Given data
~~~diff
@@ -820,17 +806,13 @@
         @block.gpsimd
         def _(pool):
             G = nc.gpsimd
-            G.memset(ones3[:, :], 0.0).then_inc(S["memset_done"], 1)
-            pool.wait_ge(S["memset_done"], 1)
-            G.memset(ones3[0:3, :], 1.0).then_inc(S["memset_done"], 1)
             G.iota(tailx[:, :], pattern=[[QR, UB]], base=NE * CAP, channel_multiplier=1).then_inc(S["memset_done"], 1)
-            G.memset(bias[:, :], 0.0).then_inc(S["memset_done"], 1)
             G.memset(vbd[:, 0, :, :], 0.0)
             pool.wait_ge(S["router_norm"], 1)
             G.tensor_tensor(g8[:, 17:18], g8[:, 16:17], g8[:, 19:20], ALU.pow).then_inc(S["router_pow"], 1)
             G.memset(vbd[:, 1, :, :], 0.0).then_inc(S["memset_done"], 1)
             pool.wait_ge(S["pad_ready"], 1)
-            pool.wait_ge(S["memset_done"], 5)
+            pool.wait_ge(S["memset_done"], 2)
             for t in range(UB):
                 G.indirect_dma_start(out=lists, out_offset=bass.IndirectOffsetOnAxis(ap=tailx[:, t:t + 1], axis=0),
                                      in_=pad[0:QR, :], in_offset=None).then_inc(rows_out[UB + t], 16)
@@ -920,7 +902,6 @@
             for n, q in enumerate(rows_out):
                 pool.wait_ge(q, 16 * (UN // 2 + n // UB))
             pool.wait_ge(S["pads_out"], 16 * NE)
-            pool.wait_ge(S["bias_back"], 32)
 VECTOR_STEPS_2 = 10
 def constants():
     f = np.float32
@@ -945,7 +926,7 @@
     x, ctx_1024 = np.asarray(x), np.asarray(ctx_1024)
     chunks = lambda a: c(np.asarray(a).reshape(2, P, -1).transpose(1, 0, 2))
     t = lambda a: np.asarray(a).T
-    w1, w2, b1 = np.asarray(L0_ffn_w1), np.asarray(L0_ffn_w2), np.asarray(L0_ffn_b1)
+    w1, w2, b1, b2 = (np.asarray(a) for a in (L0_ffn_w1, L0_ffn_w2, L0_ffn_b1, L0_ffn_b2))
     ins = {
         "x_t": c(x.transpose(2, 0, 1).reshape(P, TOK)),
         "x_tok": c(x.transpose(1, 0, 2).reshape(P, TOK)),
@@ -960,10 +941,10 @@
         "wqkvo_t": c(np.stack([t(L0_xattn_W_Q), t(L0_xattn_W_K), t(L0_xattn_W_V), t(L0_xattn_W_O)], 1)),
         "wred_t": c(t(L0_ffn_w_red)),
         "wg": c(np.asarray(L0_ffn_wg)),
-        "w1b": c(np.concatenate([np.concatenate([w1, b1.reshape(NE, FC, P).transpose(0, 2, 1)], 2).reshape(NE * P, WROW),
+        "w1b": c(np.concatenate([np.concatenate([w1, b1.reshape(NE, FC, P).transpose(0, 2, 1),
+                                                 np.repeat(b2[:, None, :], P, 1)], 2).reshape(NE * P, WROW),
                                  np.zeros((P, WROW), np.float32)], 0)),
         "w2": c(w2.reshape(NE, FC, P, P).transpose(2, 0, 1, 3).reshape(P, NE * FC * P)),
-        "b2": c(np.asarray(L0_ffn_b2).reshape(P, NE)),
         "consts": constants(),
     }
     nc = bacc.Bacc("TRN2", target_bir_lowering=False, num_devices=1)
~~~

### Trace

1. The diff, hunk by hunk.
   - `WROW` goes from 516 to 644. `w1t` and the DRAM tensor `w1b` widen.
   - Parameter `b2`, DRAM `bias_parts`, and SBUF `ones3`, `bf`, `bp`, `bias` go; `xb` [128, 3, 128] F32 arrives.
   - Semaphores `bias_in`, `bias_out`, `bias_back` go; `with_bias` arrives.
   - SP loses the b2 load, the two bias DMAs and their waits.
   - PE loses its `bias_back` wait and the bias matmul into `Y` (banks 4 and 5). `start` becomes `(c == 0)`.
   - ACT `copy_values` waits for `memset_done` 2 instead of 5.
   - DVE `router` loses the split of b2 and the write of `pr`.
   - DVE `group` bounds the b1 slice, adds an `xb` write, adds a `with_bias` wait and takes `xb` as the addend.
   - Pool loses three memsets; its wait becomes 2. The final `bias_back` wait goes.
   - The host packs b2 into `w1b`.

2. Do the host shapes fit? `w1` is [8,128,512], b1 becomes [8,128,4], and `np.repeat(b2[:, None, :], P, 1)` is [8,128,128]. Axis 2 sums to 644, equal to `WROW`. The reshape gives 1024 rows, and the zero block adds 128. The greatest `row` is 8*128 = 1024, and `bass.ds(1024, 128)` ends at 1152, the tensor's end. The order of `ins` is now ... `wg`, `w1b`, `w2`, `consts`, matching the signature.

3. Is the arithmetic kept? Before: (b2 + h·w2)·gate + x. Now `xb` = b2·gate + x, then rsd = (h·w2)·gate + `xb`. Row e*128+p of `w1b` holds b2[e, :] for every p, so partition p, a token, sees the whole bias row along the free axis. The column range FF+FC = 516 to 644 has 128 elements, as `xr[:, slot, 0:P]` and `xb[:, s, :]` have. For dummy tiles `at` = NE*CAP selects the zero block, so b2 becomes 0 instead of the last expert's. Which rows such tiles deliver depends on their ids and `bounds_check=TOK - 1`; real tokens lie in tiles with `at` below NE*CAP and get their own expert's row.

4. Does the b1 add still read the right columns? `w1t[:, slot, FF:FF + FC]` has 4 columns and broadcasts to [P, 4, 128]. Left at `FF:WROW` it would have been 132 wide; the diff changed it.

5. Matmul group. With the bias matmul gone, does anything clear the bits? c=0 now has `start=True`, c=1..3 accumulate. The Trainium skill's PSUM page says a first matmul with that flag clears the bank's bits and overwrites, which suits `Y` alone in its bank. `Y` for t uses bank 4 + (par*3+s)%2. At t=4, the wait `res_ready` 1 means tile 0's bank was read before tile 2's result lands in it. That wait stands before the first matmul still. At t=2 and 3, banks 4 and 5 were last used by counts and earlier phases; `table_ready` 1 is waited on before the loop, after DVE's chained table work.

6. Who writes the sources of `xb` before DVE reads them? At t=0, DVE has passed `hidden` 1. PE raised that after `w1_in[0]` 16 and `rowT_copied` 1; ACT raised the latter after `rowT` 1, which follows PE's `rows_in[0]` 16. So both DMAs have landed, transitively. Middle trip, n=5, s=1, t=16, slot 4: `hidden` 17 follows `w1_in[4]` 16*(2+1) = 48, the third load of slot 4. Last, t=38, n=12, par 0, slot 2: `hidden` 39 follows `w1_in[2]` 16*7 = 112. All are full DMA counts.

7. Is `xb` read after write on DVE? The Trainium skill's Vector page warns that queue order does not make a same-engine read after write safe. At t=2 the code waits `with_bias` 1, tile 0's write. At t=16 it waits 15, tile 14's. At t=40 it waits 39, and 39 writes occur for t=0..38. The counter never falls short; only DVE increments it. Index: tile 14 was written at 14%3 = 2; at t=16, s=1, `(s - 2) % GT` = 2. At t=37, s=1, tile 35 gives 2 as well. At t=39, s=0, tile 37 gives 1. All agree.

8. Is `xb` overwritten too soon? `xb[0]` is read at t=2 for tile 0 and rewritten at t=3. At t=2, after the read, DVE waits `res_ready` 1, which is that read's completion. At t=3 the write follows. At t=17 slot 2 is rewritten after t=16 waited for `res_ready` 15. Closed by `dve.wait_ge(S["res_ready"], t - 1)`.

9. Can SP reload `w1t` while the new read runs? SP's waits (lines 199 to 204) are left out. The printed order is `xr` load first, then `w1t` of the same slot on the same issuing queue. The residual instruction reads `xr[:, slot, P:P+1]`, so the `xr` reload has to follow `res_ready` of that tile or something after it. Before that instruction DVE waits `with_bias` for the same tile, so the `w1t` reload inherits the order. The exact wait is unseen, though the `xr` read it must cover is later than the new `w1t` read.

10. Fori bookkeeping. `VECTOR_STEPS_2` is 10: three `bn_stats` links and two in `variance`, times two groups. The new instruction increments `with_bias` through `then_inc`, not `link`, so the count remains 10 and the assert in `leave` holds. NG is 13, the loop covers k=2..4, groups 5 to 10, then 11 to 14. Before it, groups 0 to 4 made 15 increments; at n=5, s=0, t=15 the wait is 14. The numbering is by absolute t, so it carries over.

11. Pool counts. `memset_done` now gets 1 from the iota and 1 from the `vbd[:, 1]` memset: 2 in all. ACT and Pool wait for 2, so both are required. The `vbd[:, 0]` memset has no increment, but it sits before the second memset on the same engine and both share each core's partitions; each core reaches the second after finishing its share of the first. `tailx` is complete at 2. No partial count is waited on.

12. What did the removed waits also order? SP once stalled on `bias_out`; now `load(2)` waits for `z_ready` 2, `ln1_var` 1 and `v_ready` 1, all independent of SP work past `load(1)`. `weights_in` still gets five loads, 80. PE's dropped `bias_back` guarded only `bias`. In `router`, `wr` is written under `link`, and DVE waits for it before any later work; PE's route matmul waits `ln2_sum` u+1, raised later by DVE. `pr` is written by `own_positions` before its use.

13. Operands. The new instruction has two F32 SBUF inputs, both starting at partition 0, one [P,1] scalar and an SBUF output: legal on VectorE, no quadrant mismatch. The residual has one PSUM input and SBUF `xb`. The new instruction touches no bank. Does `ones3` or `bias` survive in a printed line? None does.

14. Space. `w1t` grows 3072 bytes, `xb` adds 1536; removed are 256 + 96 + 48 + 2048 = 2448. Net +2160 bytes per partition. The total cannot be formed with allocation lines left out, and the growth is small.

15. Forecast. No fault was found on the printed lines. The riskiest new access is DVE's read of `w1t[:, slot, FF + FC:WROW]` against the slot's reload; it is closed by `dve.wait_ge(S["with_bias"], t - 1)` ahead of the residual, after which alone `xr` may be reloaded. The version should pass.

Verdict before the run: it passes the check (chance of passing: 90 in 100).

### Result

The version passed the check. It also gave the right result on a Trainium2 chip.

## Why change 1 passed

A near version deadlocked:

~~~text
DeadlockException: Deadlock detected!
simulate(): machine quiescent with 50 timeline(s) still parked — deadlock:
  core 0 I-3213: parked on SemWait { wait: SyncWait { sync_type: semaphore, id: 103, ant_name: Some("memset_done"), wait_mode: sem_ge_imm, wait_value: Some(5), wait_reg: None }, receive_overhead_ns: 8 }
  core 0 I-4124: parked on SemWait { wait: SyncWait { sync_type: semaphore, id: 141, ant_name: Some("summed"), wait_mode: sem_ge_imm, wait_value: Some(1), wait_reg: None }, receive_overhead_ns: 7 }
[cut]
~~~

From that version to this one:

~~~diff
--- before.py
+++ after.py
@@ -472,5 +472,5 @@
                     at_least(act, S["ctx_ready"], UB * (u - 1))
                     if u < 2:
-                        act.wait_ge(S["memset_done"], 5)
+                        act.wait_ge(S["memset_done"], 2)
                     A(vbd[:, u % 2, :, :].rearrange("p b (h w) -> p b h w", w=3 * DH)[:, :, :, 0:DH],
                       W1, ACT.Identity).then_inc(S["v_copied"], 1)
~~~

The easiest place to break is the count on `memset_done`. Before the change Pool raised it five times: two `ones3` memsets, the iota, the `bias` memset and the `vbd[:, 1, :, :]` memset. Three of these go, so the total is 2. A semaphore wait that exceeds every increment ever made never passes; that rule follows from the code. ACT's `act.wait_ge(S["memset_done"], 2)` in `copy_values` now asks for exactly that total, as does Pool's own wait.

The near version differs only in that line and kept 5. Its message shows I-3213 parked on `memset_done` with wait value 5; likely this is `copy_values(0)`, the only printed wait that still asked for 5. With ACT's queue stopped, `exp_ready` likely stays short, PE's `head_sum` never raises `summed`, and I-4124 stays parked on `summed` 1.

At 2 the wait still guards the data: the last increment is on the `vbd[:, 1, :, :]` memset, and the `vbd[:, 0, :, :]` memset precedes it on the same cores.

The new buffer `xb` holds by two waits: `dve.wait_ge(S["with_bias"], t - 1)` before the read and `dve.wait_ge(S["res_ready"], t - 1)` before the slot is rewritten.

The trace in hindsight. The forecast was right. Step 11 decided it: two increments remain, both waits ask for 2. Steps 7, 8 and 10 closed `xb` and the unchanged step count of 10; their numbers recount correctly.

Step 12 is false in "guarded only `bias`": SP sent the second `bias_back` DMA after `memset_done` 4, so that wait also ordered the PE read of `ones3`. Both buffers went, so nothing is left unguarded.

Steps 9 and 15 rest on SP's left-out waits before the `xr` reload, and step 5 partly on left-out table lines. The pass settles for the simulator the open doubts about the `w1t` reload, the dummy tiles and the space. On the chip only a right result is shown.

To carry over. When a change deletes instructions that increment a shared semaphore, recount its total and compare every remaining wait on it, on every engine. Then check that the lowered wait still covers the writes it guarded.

How to complete this task
Give back, word for word, only the lines above from the line holding "- Pool loses" to the line holding "5. Matmul group.", both included.

Answer for the task
   - Pool loses three memsets; its wait becomes 2. The final `bias_back` wait goes.
   - The host packs b2 into `w1b`.

2. Do the host shapes fit? `w1` is [8,128,512], b1 becomes [8,128,4], and `np.repeat(b2[:, None, :], P, 1)` is [8,128,128]. Axis 2 sums to 644, equal to `WROW`. The reshape gives 1024 rows, and the zero block adds 128. The greatest `row` is 8*128 = 1024, and `bass.ds(1024, 128)` ends at 1152, the tensor's end. The order of `ins` is now ... `wg`, `w1b`, `w2`, `consts`, matching the signature.

3. Is the arithmetic kept? Before: (b2 + h·w2)·gate + x. Now `xb` = b2·gate + x, then rsd = (h·w2)·gate + `xb`. Row e*128+p of `w1b` holds b2[e, :] for every p, so partition p, a token, sees the whole bias row along the free axis. The column range FF+FC = 516 to 644 has 128 elements, as `xr[:, slot, 0:P]` and `xb[:, s, :]` have. For dummy tiles `at` = NE*CAP selects the zero block, so b2 becomes 0 instead of the last expert's. Which rows such tiles deliver depends on their ids and `bounds_check=TOK - 1`; real tokens lie in tiles with `at` below NE*CAP and get their own expert's row.

4. Does the b1 add still read the right columns? `w1t[:, slot, FF:FF + FC]` has 4 columns and broadcasts to [P, 4, 128]. Left at `FF:WROW` it would have been 132 wide; the diff changed it.

5. Matmul group. With the bias matmul gone, does anything clear the bits? c=0 now has `start=True`, c=1..3 accumulate. The Trainium skill's PSUM page says a first matmul with that flag clears the bank's bits and overwrites, which suits `Y` alone in its bank. `Y` for t uses bank 4 + (par*3+s)%2. At t=4, the wait `res_ready` 1 means tile 0's bank was read before tile 2's result lands in it. That wait stands before the first matmul still. At t=2 and 3, banks 4 and 5 were last used by counts and earlier phases; `table_ready` 1 is waited on before the loop, after DVE's chained table work.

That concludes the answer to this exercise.